Questionada sobre qual a resposta da mantenedora para a reposição dos quadros de RH, diz que os pedidos ficam estagnados, nunca evoluindo do status de "em análise". “Nós esperamos que o Estado respeite o decreto da prefeitura, que não permite a reabertura no dia 20. Porque nós não temos e não teremos condições. Quase toda a comunidade escolar também é contra o retorno”, conta a diretora.
Insegurança
De volta à capital, a EEEF Brasília, que atende cerca de 150 alunos do bairro Navegantes, está sem funcionários para realizar a limpeza. “Só temos uma e está de licença desde março. Ela já avisou que não volta”, explica a diretora Ana de Araújo Siqueira. “Não tem segurança para essa volta. Precisaríamos de mais duas funcionárias e a nossa merendeira também é do grupo de risco. Já solicitamos pessoal na CRE, mas até agora nada de retorno”, continua.
Faltam, também, supervisora e orientadora educacional. A diretora e a vice se revezam para atender a comunidade, que registra altos índices de vulnerabilidade e tem dificuldades com o ensino remoto. Ainda assim, só dois dos mais de 50 pais disseram que vão enviar os filhos à escola.
“Em primeiro lugar a vida, o ano a gente recupera. É incoerente pedagogicamente, porque o pedagógico só faz sentido se tiver segurança. Não é má vontade, nós queremos trabalhar, mas queremos condições para isso”, observa.
Quanto aos equipamentos de proteção, falta quase tudo. Só na quinta-feira a escola recebeu quatro termômetros. Ana também avalia com preocupação a responsabilidade que o estado coloca no ombro dos educadores.
“Na minha opinião, cada escola deveria contar com um agente de saúde. Não somos da área. Como eu vou identificar um assintomático? Na nossa comunidade escolar, a maioria ou é de grupo de risco ou mora com pessoas que são”, avalia Ana.
"Parece que a gente é escravo"
Em Faxinal do Soturno, encontramos uma exceção que confirma a regra.

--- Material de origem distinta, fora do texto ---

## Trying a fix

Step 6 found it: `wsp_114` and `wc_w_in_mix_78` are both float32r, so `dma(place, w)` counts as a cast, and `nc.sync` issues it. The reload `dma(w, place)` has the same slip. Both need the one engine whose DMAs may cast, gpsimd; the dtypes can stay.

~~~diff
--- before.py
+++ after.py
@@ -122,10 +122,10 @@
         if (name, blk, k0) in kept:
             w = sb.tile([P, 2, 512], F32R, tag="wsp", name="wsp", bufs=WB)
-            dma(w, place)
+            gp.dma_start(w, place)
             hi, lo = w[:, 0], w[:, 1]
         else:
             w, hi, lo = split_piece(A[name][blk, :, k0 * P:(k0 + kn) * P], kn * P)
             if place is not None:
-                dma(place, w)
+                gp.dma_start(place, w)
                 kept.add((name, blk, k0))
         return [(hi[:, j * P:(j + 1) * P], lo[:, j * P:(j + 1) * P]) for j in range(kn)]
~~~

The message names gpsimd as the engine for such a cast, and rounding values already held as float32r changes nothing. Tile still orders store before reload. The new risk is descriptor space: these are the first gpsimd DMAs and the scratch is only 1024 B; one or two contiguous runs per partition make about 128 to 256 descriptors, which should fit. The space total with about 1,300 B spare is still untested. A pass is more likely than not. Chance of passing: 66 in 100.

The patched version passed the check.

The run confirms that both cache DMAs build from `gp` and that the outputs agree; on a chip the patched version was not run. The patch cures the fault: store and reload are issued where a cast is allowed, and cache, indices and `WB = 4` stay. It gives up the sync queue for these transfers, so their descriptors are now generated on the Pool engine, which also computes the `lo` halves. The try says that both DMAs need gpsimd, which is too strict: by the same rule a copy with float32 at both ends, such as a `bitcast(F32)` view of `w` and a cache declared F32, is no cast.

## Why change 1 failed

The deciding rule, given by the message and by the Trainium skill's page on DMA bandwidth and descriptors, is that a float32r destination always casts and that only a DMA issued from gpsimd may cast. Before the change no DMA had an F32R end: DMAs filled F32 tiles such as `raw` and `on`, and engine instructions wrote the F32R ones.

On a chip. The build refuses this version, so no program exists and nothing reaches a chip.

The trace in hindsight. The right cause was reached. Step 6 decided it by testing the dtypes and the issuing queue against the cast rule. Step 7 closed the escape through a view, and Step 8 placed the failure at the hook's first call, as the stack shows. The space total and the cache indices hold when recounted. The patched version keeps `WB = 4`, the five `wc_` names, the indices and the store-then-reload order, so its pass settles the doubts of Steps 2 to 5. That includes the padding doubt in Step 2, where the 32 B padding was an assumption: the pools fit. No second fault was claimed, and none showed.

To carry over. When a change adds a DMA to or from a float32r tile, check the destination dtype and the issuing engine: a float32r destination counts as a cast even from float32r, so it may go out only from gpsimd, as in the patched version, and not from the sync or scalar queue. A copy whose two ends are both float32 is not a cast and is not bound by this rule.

A escola do campo São Domingos Sávio já recebeu termômetros, dispensers, tapetes sanitizantes e outros equipamentos. Mas os materiais foram fornecidos pelo município, não pelo estado. Do governo Leite, até o momento, apenas galões e tubos de álcool em gel.
"O pior é ficar de plantão na escola esperando o tal caminhão. A gente vem todo dia e fica aqui feito palhaço. Seria tão fácil o governo se organizar e montar um cronograma de entrega. Parece que a gente é escravo", lamenta a diretora Daniela Zanon.
Por lá, uma única merendeira faz tudo; cozinha de manhã, limpa a escola à tarde. "A mantenedora sabe que precisamos de mais gente. Agora nem pedimos mais, cansamos”, desabafa.
Como a escola oferece Ensino Fundamental e a bandeira vermelha da região foi a última a cair, a previsão de retorno ficou para o dia 4 de novembro.